ピアニストで教養人だったというところが、おれを喜ばしたのかもしれないな。20世紀を代表するピアニストといえば、ホロヴィッツかルービンシュタインということになるらしいけれど、ホロヴィッツのほうはまるで無教養といっていいくらい、ぞんざいなことばづかいで、おれはあきれ果てた。あのホロヴィッツなのかと耳を疑いたくなるほどひどかった。
「田原さんは、そんなに詳しくって、何か書いていらっしゃるんですか?」
「ええすこしね。むかしですが、ぼくはレコードを紹介する記事をファッション雑誌に書いていたことがあるけど、……」
「鎌田さんから聞いたんですが、田原さん、むかしファッションのお仕事をされていたってうかがいました。どんなお仕事だったんですか?」
鎌田というのは、札幌北一条教会の「シェイクスピア研究会」で知り合った私立大学の助教授だ。専門はアメリカ文学だった。
彼はロンドン大学へ2年留学している。おれも若いころ、ロンドン大学へ留学している。だから、なんとなく親しみをおぼえた。
「最初は翻訳ですよ。フランス語の記事文です。ファッション・デザイナーとか、ファッション評論家というのは、英語は多少わかっても、フランス語はわからないという人が多かったですからね、……」それで原稿50枚くらい訳して、おれは毎月3万5000円の小切手を受け取っていた。
給料がわずか2万円くらいのころだ。
おれは、大学ではヨーロッパの比較文学を専攻していた。中世フランス語が専門の斎藤磯雄教授についてみっちり勉強したかったが、大学院へは父親の反対で進学できなかった。

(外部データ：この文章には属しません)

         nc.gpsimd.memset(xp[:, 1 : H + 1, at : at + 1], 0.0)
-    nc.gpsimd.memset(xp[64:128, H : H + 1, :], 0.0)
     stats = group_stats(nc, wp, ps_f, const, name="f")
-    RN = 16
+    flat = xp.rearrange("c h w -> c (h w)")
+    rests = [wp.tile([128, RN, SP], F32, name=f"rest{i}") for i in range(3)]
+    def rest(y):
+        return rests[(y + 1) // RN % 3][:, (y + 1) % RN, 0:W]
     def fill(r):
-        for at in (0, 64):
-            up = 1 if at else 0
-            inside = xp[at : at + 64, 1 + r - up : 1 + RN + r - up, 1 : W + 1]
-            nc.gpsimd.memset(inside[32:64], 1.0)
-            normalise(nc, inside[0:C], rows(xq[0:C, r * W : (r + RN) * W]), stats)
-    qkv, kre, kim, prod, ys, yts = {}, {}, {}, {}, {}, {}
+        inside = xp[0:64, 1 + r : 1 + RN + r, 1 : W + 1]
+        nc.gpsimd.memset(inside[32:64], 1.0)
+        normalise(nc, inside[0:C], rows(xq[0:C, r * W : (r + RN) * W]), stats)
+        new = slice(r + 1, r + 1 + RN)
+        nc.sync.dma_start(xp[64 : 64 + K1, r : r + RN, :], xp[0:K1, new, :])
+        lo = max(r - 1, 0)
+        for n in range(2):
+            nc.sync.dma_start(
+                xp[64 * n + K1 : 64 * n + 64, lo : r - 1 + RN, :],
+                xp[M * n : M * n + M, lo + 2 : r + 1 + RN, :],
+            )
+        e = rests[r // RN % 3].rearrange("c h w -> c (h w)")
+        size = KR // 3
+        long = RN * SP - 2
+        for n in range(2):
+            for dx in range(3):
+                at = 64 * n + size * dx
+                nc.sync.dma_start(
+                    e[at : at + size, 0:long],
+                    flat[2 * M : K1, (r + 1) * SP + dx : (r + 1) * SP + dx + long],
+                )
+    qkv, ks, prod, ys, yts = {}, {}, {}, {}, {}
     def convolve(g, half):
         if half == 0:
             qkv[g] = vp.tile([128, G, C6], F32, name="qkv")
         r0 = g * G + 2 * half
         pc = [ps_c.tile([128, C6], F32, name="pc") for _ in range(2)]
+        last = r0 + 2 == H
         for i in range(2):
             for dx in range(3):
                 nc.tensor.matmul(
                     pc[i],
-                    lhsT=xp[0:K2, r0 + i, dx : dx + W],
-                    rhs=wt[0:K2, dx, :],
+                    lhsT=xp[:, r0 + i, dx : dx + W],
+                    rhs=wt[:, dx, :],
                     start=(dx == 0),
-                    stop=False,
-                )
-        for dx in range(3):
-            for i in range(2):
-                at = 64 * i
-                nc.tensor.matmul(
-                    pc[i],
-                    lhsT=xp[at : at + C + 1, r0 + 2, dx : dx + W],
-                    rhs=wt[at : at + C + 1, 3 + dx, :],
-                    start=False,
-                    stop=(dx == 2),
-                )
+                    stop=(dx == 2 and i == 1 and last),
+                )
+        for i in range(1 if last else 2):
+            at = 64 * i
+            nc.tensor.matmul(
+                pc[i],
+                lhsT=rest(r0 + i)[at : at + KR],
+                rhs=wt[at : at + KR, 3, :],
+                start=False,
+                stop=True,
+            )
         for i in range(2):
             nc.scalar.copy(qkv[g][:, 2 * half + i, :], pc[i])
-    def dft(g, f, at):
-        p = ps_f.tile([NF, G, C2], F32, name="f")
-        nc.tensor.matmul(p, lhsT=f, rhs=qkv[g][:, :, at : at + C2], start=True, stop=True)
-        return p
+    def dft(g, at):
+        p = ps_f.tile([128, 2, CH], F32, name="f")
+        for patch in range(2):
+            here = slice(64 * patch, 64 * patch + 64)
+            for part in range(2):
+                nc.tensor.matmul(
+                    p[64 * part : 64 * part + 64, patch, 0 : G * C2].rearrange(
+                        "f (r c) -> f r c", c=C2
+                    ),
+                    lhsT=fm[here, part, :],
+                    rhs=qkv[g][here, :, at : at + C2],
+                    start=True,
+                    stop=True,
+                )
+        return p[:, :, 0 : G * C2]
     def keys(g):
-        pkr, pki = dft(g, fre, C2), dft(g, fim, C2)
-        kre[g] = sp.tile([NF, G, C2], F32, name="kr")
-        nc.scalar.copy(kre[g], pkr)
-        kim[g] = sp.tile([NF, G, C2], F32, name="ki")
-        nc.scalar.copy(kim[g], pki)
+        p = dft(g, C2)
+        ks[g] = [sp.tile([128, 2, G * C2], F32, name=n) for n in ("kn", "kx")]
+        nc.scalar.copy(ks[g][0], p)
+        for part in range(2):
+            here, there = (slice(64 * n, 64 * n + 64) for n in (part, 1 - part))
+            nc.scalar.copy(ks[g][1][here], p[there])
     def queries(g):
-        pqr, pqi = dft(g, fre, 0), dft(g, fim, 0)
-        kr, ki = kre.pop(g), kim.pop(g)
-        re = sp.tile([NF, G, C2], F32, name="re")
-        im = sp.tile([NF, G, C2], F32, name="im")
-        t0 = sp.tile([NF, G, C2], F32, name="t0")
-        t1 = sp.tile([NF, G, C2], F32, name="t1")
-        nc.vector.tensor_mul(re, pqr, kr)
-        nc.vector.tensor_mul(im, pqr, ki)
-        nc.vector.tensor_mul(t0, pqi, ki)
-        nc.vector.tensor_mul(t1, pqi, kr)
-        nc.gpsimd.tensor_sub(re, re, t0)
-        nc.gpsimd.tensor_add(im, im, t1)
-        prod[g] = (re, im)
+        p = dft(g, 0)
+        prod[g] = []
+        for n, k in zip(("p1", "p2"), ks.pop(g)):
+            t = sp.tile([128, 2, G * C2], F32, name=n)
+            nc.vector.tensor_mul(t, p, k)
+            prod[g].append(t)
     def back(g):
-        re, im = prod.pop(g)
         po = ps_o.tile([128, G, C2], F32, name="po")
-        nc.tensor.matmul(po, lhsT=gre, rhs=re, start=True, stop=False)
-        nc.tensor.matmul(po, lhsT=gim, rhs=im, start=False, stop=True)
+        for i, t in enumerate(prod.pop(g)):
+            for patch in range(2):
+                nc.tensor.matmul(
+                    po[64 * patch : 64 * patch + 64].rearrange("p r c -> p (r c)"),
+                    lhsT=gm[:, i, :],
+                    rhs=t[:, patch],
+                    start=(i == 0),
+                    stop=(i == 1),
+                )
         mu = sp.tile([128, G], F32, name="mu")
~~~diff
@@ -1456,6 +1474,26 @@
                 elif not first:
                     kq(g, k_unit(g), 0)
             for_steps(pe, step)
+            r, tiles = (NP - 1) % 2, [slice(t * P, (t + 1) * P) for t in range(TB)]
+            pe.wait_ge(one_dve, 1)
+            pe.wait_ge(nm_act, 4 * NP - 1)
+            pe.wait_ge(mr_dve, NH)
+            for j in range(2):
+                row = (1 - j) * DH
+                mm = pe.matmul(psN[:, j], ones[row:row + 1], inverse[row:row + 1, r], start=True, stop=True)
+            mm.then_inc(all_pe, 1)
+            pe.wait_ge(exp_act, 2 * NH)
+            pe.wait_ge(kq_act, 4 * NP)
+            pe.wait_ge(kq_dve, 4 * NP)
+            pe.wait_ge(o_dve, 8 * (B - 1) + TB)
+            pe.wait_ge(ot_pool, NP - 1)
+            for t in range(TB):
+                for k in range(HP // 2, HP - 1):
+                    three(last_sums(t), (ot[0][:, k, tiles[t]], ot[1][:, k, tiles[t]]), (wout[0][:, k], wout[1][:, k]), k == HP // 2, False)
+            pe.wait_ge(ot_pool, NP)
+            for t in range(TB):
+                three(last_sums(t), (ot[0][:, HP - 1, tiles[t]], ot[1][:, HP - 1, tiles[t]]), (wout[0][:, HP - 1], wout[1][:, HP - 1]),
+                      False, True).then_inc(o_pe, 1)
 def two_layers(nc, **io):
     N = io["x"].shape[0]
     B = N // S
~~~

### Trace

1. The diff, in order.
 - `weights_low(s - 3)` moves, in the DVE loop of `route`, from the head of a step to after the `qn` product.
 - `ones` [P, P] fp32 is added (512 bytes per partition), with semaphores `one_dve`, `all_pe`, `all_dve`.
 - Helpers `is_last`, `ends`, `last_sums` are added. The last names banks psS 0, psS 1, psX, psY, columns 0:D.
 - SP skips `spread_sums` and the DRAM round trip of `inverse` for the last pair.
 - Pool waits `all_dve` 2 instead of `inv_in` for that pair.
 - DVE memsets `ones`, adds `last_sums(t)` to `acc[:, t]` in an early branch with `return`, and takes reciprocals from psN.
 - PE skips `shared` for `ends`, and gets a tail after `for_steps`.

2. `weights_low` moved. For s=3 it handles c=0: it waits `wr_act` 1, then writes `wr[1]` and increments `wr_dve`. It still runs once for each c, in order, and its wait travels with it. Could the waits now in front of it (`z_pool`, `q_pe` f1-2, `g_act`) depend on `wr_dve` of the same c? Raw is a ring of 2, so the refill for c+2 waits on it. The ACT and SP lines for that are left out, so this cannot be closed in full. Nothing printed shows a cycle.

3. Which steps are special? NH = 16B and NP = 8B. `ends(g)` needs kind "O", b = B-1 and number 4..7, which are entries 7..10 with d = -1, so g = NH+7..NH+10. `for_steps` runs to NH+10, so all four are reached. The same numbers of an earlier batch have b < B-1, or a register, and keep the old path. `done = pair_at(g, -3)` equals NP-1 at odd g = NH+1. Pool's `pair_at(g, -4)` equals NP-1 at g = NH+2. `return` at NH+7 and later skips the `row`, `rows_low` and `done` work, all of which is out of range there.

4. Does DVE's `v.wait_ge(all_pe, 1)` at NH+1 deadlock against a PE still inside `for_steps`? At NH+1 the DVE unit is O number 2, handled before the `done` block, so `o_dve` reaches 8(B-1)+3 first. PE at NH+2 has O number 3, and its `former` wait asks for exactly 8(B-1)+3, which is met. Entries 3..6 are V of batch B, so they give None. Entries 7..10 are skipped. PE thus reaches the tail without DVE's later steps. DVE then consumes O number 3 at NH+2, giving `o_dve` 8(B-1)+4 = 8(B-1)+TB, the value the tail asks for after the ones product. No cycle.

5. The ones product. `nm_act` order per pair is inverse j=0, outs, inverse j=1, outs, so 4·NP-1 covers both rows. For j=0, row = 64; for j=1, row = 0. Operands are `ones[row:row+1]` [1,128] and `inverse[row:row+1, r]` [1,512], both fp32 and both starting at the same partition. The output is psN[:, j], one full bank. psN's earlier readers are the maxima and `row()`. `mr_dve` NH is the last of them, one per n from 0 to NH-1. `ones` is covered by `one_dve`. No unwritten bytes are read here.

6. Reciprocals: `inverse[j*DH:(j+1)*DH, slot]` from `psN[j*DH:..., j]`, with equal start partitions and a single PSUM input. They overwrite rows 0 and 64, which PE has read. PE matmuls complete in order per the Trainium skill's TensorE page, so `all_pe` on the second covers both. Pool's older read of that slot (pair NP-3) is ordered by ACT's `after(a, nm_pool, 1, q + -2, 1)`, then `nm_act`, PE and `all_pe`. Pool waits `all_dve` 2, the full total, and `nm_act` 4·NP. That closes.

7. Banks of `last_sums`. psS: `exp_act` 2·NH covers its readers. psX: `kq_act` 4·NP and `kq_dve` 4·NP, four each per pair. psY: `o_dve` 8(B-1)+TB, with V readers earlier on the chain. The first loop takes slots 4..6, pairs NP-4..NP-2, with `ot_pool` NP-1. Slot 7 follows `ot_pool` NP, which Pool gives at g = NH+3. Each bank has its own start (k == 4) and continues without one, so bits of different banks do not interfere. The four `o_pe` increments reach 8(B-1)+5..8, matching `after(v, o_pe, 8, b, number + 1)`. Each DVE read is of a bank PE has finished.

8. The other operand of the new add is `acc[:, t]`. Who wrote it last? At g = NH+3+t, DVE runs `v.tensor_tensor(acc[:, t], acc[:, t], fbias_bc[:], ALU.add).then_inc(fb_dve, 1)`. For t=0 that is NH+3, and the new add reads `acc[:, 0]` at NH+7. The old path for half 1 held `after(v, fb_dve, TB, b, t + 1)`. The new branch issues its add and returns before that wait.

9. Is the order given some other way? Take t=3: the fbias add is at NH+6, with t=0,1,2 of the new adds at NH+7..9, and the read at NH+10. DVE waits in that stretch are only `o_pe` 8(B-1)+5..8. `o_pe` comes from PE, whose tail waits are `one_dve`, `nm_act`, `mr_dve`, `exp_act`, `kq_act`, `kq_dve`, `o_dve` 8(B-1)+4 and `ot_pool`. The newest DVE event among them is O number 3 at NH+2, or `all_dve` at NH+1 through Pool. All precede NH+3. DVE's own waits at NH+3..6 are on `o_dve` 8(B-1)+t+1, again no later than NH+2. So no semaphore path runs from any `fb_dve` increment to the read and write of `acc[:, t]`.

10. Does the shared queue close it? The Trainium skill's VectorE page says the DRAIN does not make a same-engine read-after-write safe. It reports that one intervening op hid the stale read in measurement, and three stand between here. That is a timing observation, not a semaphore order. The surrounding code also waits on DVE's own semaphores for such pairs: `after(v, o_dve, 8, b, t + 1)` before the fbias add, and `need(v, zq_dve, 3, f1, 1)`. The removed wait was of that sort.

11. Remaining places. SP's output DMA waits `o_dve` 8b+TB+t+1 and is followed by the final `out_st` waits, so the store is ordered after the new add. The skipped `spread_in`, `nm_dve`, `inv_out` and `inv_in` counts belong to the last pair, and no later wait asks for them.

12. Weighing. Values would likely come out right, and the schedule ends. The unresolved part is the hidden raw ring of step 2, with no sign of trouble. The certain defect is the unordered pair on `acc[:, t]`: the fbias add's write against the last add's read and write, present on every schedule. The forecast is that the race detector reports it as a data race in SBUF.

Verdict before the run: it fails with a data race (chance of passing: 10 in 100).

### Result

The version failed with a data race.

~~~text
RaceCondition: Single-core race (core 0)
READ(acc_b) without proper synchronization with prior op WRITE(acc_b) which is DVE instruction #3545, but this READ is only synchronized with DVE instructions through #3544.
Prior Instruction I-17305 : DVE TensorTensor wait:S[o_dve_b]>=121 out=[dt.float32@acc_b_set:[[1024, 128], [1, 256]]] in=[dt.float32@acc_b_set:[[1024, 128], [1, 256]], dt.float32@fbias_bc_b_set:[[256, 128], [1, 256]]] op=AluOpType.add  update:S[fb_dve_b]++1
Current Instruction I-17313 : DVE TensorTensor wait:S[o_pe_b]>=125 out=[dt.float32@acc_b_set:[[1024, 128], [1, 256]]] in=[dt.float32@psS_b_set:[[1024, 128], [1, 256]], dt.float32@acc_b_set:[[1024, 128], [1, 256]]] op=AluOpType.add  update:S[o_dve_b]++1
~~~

そのかわり単独でアメリカ留学を考えたけれど、これもべつの理由で挫折してしまった。
「フランス語ですか。……鎌田さんもフランス語をやったといっていました」
「ほう。ぼくは、ファッションだけでなく、リビングデザインセンターという会社で、その名のとおり、住まいのプランニングやインテリアの本や記事を書いたりしていましたよ。共著をふくめると、60冊くらいだしましたよ。新聞や週刊誌の記事原稿も書いたけれど、……自分の、……」
「自分の、……なんですか?」
「ぼくの書きたい本は、書けなかったんです」
「そう、……。奥さんとは、どこで巡り会ったんですか?」
「巡り会ったわけじゃありません。じつは、父親同士が戦友だったので、中国の戦場で、男同士、かたく約束したんだ。じぶんたちが生還できたら、おまえのところの息子とおれのところの娘を結婚させて、親戚づき合いをしようじゃないか、という約束だったそうだよ。
ぼくは、子どものころから、培本社というところのТ家から嫁をもらうんだと教えられていました。――で、ぼくが留学するらしいと知ると、親があわてて見合い写真のようなものを3枚も東京に送ってきたんだ。3枚ともТ家の娘たちで、それで、『この写真のなかから、選べ』と書いてあるんですよ。ぼくは結婚というのは、そんなものかと思って、それじゃといって、真ん中の娘を選んでしまった。それがいまの女房ですよ。いま、入院中ですがね。……写真見合いというのがむかしあったそうですが、それですね」といって、おれはくくくっと笑った。
「それって、ほんとうの話なんですか? 奥さんが気の毒です。奥さんは田原さんのこと、どう思ってらしたんでしょう?」
「それは、わかりません。……まあ、結婚式を挙げるまえの日、札幌で打ち合わせるときに、はじめて口をきいたっていうわけですから。結婚式にあらわれたんですから、承知したってことですね」
「それまで、デートなんかもしなかったんですか?」
「しません」美佐子はため息をついて、コーヒーを飲んだ。